Monday, October 12, 2009

In Which I Laugh at Myself

I have a tendency to give other people the advice I actually need to hear. My younger sister has been trying to figure out her path in life recently. And when she went from, "I'm going to culinary school" to "I'm going to be an aquarium scientist!"...I told her, "Just give yourself permission to be lost for a little while! You don't have to figure out your life just yet."

Do you ever have those times in life when you desperately want God to have spoken, and so you keep trying to see his speaking everywhere...yet he hasn't really spoken yet? I have this problem sometimes. Especially during transitions. My projections of the future have been flopping from continent to continent like crazy these past few weeks. It's looked something like this:

-I'm pretty sure God's not going to let me go back to Japan. But, India has been popping up a lot. I think I might be going there.
-On second thought, maybe I should go to med school...
-Never mind...I still hate needles. On a different note...that guy was really interesting and he might move to Afghanistan to do Bible translating. We could get married, and...
-No planning marriages with people you've only met once, Pamela! Moving on...isn't it interesting how easy it was to pray for Albania compared to other countries...and there is church planting ministry there! Maybe I'll look for mission work in Albania.
-Though I also have a heart for Burma...but that's tricky. I wonder where I'd need to be to become part of that...
-No, I think I might be going back to Japan after all. In fact, I'm going to join a ministry fairly similar to the one I was just a part of...
-What, am I crazy?! I really don't want English teaching to be my ministry anymore. It drains energy from the ministries I think are really important...*returns to Asian Access website for the first time in several months* ...maybe I'll be a church planter in Japan.

This all seems suspiciously like an indication that God has not spoken yet about what I'm doing next. But, the fun part about discerning is that, God actually is speaking. I just won't recognize the pieces until He thinks I'm ready.
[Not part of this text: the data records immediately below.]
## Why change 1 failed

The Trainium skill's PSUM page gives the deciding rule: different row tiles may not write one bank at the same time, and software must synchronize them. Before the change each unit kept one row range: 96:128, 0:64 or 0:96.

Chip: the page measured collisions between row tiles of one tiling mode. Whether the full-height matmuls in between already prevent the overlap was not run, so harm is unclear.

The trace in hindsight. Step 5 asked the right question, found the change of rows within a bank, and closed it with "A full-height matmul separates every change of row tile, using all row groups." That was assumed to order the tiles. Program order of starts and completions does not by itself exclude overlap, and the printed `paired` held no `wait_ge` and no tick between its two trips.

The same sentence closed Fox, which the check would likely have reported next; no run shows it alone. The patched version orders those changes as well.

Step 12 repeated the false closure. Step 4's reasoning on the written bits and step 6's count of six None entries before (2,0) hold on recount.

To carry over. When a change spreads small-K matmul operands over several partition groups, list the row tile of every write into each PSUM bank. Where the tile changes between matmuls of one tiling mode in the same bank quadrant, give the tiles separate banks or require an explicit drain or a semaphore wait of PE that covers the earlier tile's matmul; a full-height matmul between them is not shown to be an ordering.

I was realizing that a lot of the countries I'm attracted to have something in common: they're underdog countries in the spiritual world.

Did you know that Albania has a super high concentration of Muslims? I ached for them while we were praying just thinking of how many lies they've heard throughout their existence. Under the iron curtain, their government told them they were the most developed nation in the world. The curtain fell and the truth was obvious. The lies continue, though...as the outside world tries to tell them that material things will bring the satisfaction they want. Islam promises satisfaction through a religious system and one's own holiness rather than Christ's. I yearn for truth in Albania.
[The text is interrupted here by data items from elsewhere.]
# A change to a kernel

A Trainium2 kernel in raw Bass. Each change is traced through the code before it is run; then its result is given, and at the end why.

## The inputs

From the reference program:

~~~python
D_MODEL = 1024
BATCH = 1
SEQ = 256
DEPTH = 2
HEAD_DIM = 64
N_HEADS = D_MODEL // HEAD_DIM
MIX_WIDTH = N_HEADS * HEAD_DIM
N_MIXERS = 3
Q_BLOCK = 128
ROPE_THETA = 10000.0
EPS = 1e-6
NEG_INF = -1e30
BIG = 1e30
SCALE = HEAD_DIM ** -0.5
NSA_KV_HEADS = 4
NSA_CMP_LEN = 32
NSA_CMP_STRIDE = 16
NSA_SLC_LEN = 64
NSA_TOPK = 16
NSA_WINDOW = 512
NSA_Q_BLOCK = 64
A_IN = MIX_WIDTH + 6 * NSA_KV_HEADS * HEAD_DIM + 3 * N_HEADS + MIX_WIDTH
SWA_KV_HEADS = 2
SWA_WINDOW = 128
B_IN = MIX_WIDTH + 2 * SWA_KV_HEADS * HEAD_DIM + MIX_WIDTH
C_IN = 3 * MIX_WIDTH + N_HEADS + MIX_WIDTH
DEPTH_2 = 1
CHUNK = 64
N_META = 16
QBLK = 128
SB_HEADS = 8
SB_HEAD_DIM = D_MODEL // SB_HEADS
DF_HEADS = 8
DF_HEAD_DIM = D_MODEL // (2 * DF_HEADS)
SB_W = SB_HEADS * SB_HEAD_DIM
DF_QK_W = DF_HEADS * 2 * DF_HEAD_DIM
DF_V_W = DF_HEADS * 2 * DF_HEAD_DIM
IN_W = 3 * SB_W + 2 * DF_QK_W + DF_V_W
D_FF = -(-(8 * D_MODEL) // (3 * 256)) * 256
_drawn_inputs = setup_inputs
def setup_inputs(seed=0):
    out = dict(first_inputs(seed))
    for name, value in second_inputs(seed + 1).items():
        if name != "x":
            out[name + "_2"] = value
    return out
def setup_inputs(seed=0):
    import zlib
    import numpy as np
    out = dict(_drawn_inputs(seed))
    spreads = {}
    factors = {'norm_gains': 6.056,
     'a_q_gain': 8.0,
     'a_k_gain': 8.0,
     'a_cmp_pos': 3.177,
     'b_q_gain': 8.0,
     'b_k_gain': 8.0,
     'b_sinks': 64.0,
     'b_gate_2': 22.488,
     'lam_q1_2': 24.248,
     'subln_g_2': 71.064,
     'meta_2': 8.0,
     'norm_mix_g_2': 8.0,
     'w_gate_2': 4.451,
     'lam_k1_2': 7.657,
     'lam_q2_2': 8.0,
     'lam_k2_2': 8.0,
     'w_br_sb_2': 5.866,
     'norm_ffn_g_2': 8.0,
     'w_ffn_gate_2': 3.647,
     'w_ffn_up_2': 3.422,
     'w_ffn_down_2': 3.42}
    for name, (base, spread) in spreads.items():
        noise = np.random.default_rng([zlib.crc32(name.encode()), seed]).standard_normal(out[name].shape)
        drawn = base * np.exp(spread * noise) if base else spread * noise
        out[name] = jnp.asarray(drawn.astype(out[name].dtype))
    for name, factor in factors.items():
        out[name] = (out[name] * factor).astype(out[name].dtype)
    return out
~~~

Burma / Myanmar grabbed my heart when the cyclone hit during my first 24/7 week at Hongo. That meant I had plenty of time to pray for things, and, not knowing *anything* about Burma I pleaded that God would use the disaster to open the doors for His love to make it in. Only later did I realize how serious the need for this is. I looked everywhere for a group to go with to do volunteer work in Burma during that summer vacation...the government thwarted the Assemblies of God group I found. We were told by our Christian contact we would be allowed to go and be driven around to see the damage, but if we tried to rebuild anything we would be arrested. We didn't go.

Though the outside is completely different, I think Japan has a lot in common with Albania and Burma. I know I can't put that into words.

I don't know if God will give me a chance to touch all these places that I love...or a chance for my love for Albania or Burma to actually be tested and purified into something deep and real rather than a surface emotion. But it's been a good realization these past few weeks: I can serve God anywhere. There isn't a corner of this world that doesn't need missionaries. And I think the front line of mission work is going to be defined more by *who* God has made us to be than *where* God has placed us. There is a kind of freedom in that...freedom to laugh at myself when I don't have a clue and make ridiculous grand assumptions about where I'm going. And freedom to continue to be a missionary all the same, because that is who I am, wherever I am.